▶ How to complete this task:
Copy each line below in which the word "kept" occurs.

▶ Records for the task:
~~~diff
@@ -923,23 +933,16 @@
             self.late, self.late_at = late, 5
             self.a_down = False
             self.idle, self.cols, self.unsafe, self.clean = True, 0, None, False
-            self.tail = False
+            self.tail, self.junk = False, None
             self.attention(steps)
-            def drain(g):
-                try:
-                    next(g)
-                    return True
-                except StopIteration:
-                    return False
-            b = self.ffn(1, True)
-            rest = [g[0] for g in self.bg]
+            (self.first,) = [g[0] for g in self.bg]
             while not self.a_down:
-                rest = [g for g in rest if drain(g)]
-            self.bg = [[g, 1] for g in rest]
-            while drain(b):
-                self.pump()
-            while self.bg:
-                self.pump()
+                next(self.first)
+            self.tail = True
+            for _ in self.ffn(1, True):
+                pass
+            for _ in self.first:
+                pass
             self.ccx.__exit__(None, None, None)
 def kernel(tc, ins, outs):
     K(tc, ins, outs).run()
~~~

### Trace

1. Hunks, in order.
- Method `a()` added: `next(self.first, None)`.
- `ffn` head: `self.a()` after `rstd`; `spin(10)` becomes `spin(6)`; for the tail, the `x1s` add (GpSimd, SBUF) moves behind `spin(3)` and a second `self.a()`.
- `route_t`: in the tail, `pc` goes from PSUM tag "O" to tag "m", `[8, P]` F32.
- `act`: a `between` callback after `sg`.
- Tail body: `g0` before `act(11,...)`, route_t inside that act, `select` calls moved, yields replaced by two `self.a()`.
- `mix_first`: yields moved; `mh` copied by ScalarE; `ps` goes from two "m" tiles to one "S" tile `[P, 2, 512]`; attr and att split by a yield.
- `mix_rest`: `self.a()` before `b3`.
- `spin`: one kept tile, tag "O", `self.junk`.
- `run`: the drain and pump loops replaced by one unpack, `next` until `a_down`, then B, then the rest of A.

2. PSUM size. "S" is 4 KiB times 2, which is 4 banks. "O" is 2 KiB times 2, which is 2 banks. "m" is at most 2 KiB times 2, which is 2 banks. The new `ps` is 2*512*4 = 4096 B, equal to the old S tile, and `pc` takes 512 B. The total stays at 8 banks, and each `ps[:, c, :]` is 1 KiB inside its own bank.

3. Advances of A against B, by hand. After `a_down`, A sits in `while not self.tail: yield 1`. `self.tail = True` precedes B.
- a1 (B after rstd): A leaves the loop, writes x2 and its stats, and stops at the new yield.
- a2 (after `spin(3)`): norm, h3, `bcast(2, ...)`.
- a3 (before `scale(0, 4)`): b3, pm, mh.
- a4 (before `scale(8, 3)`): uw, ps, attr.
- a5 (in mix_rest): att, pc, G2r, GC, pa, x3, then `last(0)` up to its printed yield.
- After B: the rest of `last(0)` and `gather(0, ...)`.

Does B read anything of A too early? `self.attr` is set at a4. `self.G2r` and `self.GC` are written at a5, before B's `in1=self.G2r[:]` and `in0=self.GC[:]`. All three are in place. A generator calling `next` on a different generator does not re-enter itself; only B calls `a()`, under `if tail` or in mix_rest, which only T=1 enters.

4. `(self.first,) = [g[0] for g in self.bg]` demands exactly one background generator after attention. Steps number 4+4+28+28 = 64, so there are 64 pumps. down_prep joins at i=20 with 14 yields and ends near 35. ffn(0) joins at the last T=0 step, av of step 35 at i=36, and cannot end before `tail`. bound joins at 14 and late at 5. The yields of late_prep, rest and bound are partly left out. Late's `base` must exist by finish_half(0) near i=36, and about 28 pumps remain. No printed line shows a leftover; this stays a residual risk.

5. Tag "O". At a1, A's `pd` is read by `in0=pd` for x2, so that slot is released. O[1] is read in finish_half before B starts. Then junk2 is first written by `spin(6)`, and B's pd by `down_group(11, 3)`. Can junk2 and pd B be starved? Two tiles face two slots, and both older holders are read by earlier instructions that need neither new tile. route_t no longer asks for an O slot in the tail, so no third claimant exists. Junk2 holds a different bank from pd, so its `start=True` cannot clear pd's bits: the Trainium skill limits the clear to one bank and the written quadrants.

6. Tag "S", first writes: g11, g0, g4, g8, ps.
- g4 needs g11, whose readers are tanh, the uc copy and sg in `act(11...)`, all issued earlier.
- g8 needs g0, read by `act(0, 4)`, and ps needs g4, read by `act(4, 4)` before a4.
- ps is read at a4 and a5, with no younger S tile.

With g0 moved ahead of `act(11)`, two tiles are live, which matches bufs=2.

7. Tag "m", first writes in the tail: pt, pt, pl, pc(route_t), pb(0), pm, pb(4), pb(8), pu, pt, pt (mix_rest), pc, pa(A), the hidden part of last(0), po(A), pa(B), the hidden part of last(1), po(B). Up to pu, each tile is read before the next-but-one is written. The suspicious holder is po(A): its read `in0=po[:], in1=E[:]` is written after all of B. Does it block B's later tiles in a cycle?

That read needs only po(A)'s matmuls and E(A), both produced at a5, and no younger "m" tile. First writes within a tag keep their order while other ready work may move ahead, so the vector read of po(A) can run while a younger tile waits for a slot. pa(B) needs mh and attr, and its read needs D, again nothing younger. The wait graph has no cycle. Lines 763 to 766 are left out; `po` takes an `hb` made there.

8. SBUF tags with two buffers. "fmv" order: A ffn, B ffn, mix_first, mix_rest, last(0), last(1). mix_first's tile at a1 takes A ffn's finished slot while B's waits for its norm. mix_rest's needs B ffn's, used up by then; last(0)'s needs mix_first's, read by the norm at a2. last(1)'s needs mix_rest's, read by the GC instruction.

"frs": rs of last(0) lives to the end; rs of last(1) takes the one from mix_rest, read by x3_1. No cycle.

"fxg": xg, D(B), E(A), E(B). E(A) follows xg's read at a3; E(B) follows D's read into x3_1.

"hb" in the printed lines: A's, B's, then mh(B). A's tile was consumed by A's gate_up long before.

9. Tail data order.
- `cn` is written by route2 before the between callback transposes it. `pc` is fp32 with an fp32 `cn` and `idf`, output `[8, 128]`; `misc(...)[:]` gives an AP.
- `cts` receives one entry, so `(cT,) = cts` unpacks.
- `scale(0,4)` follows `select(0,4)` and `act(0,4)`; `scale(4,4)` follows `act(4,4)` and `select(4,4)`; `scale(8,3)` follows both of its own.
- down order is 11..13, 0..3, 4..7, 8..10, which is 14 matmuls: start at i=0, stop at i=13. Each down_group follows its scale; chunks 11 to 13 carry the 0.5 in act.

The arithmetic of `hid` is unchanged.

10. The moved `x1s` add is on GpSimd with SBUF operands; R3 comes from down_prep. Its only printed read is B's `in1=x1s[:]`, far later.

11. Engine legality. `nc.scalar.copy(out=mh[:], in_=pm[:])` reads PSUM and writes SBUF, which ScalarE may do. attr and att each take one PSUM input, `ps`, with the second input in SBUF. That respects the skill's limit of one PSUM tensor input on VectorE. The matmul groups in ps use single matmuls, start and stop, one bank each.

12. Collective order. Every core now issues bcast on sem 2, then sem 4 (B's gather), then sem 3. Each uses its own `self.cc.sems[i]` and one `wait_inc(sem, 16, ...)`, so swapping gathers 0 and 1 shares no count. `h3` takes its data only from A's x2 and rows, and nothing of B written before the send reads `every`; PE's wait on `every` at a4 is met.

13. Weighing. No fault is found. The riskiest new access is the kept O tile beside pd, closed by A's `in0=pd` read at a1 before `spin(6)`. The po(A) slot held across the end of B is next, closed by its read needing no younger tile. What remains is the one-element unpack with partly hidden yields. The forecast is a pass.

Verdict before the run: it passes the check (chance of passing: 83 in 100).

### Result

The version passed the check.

▶ Written answer:
- `spin`: one kept tile, tag "O", `self.junk`.
13. Weighing. No fault is found. The riskiest new access is the kept O tile beside pd, closed by A's `in0=pd` read at a1 before `spin(6)`. The po(A) slot held across the end of B is next, closed by its read needing no younger tile. What remains is the one-element unpack with partly hidden yields. The forecast is a pass.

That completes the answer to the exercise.